Mike Love We had people from Missy Elliott to Usher do it. When celebrities came up to the radio station and were celebrating a birthday, they would do it.
DJ Deeon I put one of my daughters on there one time. She had to be six or seven. She’s 22 now. I figured, since they’re playing my stuff, I could get her on the radio. I put her on and she choked up on me. I was kind of embarrassed a little bit.
The Dizz I was on Oprah Winfrey’s show once. In the green room, Oprah came in there and told me how the show’s going to go. After all of that, she’s like, “I was wondering, can you do the Birthday Line back here for me so I can do it?” The fact that Oprah Winfrey knew all of the words to the Birthday Line was stunning.
Elroy Smith As I saw the response to it, I said, we’re going to keep going with this.

As Bad Boy Radio approached ten years at WGCI, it began to fall apart. Mike Love felt his career was stagnating at the station, and he says new management wanted to do away with the show’s signature segments. After Love left in February 2007, the station tried replacing him on Bad Boy Radio with Frankie Robinson, but the Dizz moved on in December of that year. The show had come to a close.
Mike Love People always ask what happened to the Bad Boyz. Why did it end? I personally felt like we were good enough to do different shifts. After the afternoon shift opened up and we didn’t get the opportunity, I couldn’t do it anymore.

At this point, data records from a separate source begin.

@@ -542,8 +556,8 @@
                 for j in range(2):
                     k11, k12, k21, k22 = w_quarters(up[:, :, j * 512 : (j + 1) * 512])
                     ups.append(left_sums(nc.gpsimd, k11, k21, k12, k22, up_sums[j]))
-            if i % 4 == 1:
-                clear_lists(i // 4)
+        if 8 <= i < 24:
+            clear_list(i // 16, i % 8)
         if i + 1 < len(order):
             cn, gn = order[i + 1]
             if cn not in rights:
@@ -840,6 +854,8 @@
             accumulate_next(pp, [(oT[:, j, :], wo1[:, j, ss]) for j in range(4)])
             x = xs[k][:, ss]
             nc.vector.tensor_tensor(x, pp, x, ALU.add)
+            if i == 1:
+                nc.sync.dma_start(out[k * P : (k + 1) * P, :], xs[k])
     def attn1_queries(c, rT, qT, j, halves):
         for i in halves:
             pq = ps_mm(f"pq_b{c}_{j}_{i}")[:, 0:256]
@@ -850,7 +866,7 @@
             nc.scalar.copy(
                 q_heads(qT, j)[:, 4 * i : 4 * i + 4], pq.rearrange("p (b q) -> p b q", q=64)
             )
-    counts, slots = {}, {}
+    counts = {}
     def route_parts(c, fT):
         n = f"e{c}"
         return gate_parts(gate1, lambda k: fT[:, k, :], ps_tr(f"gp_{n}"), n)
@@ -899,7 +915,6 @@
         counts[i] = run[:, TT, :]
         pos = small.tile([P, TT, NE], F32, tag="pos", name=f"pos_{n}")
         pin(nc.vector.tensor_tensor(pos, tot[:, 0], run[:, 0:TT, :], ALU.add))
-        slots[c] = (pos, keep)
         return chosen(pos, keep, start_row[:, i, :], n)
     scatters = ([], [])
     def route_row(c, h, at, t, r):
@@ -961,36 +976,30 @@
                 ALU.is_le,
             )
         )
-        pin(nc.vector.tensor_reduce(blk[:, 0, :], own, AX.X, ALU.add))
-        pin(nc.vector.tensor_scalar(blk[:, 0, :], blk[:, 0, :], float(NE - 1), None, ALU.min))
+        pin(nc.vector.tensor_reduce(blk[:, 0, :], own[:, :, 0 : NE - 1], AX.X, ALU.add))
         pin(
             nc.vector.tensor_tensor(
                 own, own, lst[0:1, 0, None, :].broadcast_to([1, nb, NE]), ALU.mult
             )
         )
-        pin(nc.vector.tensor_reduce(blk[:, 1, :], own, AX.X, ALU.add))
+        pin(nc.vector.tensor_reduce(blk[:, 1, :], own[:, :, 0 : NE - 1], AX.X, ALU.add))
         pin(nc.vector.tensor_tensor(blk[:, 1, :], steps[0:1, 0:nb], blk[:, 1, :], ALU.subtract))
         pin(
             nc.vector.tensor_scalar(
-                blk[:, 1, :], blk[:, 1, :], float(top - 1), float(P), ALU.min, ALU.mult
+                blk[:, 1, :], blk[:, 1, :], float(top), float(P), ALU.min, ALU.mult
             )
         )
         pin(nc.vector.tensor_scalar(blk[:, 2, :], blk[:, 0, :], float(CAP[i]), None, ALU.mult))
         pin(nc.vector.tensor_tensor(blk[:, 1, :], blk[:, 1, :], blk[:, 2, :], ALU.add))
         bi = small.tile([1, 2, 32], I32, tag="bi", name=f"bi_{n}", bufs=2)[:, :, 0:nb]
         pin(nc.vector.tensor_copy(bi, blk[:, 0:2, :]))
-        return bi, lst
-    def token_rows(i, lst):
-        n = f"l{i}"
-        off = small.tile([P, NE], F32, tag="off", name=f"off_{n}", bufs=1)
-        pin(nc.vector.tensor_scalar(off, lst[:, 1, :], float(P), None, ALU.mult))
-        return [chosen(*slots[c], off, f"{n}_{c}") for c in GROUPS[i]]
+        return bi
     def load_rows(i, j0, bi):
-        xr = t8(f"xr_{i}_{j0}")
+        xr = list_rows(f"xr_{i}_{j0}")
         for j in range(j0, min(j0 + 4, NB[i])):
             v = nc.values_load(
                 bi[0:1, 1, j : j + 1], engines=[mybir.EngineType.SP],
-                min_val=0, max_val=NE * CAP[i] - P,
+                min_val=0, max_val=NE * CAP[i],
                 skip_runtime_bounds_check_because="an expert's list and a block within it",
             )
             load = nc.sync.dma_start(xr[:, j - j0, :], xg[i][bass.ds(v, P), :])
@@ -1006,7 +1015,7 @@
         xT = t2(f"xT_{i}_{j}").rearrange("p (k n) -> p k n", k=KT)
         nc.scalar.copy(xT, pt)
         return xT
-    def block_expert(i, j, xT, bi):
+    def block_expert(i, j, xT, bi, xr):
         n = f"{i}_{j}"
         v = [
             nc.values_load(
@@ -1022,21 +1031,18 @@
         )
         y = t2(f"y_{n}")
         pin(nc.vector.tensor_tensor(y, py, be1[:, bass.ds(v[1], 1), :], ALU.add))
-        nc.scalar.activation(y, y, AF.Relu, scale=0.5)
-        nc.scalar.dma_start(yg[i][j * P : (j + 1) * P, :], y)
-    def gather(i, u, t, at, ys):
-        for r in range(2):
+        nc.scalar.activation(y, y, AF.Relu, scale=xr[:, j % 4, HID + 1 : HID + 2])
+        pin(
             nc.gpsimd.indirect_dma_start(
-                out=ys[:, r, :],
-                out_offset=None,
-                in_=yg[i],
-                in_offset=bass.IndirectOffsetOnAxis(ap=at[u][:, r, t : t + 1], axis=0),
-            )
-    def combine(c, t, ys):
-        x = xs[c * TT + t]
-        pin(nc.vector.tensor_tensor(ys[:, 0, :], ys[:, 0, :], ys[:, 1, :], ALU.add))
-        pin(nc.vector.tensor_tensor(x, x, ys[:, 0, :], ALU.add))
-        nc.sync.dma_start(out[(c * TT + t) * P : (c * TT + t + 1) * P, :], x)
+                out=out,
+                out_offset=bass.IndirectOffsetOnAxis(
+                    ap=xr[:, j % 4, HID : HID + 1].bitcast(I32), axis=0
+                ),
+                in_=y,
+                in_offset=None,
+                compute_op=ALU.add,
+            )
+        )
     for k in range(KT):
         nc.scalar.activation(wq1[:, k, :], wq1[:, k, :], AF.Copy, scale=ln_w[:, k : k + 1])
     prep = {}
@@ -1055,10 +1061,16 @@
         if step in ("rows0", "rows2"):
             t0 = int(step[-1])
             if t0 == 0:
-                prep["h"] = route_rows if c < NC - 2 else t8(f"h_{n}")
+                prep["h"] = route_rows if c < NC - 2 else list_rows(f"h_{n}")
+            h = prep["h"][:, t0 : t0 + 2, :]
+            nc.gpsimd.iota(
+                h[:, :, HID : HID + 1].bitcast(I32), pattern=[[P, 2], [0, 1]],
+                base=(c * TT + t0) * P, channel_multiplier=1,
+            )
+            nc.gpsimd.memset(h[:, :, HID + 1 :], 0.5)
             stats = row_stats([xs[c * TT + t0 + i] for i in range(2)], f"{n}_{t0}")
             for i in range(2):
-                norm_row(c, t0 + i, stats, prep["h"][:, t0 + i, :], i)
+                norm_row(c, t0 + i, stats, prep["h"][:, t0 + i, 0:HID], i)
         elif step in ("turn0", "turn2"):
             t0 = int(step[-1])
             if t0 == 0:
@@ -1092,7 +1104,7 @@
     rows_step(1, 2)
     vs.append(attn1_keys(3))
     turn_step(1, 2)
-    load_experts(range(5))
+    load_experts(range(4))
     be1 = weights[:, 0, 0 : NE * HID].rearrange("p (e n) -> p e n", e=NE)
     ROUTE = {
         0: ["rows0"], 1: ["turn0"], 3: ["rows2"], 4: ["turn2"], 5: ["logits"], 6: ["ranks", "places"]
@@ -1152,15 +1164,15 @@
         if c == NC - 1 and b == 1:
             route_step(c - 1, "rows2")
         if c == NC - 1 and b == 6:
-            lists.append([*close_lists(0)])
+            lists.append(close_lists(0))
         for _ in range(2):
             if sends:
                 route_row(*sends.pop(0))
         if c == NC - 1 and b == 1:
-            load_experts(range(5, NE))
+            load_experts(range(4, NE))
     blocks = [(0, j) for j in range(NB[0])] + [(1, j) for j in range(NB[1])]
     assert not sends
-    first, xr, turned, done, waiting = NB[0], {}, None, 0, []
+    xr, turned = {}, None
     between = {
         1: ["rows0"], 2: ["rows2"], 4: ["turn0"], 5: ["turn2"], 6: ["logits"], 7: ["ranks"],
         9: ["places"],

The Dizz Mike left in 2007. I was there for about a year after. I was not happy. We saw the vision of radio changing. I remember when they told us to stop doing [the Birthday Line]. The general manager was like, “You’re playing three minutes of the Birthday Line when we could be playing another Beyoncé song.”
Mike Love They made us change up the Birthday Line around 2004. It was around the time 50 Cent’s “In da Club” was out. Our bosses were sick of the Birthday Line. [They] wanted us to change the tempo of the Birthday Line. You don’t change the theme of Star Wars because it’s 50 years old. That was my mind-set.

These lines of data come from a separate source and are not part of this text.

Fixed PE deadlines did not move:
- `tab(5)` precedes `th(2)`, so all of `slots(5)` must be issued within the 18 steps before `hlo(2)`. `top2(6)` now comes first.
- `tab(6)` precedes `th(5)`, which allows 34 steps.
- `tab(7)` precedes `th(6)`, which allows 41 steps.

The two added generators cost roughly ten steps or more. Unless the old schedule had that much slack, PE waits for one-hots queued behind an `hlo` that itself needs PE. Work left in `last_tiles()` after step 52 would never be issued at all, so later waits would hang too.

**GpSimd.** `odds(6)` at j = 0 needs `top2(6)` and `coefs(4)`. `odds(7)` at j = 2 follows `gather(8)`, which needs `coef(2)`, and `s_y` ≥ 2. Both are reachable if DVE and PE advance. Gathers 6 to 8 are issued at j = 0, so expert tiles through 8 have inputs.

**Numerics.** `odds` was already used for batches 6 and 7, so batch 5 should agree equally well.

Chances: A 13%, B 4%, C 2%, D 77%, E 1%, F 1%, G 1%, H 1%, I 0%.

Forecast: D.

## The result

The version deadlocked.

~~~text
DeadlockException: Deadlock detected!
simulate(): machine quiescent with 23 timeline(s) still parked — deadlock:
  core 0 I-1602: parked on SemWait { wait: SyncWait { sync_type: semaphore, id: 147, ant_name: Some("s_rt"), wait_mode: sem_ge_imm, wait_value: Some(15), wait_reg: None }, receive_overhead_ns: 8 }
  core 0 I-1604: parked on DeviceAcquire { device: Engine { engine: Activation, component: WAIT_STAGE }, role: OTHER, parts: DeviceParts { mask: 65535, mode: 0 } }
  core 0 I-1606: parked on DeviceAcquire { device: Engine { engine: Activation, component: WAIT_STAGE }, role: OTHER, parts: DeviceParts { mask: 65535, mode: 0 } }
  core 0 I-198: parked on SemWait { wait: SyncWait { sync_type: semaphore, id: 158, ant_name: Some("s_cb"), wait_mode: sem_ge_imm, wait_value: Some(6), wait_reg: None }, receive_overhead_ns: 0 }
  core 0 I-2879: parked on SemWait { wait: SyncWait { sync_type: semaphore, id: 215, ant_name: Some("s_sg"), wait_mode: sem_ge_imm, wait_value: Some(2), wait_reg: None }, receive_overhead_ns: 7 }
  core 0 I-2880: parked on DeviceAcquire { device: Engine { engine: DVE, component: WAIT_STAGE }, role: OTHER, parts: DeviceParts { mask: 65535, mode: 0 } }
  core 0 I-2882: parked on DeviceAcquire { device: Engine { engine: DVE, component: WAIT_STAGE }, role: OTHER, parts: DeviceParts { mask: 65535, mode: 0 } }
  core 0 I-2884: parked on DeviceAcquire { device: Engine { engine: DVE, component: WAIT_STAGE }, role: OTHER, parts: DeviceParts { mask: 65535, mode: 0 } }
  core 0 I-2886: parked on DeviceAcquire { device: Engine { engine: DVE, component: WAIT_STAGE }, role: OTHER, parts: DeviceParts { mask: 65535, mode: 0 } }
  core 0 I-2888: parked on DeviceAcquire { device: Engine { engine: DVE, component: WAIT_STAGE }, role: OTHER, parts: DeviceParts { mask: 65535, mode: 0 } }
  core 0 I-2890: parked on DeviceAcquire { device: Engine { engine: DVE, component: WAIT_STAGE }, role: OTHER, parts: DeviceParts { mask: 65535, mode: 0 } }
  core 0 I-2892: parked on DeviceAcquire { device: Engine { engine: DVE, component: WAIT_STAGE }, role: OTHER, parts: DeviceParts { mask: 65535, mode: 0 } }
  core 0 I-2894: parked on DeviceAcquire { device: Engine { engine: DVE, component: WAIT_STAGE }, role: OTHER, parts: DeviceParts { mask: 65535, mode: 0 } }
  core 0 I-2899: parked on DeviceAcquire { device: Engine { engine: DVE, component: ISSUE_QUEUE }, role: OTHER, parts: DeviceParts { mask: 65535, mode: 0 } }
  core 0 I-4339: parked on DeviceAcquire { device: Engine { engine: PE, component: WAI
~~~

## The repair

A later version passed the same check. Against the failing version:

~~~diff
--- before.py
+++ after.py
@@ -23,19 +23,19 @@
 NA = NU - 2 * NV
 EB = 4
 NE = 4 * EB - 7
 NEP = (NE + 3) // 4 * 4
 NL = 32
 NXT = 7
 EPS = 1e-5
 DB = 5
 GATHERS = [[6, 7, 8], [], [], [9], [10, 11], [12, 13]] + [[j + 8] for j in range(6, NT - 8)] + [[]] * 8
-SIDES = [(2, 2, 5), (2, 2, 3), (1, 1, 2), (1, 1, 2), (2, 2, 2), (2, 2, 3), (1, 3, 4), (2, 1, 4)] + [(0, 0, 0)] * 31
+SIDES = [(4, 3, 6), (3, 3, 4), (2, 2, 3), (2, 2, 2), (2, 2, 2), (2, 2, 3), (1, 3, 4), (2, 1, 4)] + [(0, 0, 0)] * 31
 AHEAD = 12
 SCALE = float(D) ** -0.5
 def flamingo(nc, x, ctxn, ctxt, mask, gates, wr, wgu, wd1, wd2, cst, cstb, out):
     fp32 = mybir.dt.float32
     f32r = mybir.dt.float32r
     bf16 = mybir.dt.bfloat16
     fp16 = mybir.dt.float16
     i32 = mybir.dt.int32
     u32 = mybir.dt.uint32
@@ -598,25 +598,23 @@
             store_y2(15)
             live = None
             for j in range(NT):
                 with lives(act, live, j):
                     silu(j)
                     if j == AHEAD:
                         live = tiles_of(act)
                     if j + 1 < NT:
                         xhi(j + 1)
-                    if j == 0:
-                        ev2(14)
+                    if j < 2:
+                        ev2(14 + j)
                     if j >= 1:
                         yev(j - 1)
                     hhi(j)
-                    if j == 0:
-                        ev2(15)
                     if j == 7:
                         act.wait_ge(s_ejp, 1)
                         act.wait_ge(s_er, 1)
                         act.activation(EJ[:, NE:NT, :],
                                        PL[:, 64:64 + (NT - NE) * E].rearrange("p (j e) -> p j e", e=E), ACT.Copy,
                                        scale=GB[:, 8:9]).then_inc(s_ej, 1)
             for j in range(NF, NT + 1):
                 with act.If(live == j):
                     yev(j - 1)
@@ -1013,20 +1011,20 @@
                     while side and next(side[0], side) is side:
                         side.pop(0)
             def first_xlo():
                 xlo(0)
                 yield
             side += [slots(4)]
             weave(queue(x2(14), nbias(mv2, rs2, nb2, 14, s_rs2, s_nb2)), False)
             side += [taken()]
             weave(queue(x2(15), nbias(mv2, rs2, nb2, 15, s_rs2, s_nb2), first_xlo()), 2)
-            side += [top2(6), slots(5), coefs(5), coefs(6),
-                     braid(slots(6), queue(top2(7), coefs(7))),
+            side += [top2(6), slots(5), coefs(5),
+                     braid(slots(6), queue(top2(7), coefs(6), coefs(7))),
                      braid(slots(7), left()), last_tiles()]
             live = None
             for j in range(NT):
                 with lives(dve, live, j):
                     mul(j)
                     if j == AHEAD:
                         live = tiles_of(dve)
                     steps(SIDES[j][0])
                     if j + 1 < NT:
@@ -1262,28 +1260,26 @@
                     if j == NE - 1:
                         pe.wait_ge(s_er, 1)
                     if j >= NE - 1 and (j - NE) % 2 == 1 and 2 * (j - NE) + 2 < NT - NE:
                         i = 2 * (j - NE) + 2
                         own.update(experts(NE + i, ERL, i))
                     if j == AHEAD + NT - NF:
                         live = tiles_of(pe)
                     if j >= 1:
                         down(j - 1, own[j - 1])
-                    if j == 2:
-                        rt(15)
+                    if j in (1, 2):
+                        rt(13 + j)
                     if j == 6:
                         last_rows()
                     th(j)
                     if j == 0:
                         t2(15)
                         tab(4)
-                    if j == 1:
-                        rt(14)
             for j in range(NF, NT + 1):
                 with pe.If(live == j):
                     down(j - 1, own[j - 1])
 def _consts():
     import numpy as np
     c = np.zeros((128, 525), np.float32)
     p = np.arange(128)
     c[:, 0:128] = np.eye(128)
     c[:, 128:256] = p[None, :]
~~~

The Dizz [After Mike left] they partnered me with some girl. I was like, well, this is not Bad Boy Radio then. She doesn’t know anything that we do. Her whole vibe was completely not what this show is.
Elroy Smith I left in 2007. I think the Birthday Line ended when the show expired. Sometimes it’s hard for someone to come on after such a successful feature and try to keep it alive, because those two guys were synonymous with that feature.
The Dizz I remember when they let Elroy go. It was heartbreaking. We had a new management team telling us that our ways of radio are old. Syndication became a big deal. We went from “We play the hits” to “We’re number one for hip-hop and R&B.” That changed the dynamic.
Mike Love The Birthday Line has been absent from ‘GCI from the time I left until Trey White did it with Chance the Rapper. They were 100 percent on point. The only thing they couldn’t do is the beat. You could never do the Birthday Line today, because there’s so much of a delay on cell phones. There was no delay on the house phone back then.
Elroy Smith I look at [the Birthday Line] as a hit record. It just never dies.
The Dizz I think it would suck [if WGCI brought it back]. It’s like Derrick Rose leaves Chicago, and they go get somebody else and make him number one after everything Derrick Rose had done.
Mike Love The question people ask me more than anything in Chicago is, “Do you still talk to the Dizz?” I have not spoken to the Dizz since I left ‘GCI. We had a very good relationship, but we also had a rocky relationship at times.
The Dizz I worked with him for 12 years and never had his home phone number. We were kind of like Scottie Pippen and Michael Jordan. You never see them hanging out together. But when it came time to win all the championships, it’s time to roll.
DJ Deeon I think [shows like Bad Boy Radio] need to come back. The reason I got into house music was because the mixes were on the radio and that influenced me. Now, you change the stations and you hear the same songs three times in an hour. That’s sad. There’s so much music out here that could be played.
Correction: This story has been updated to better reflect the timing of Mike Love’s departure from WGCI.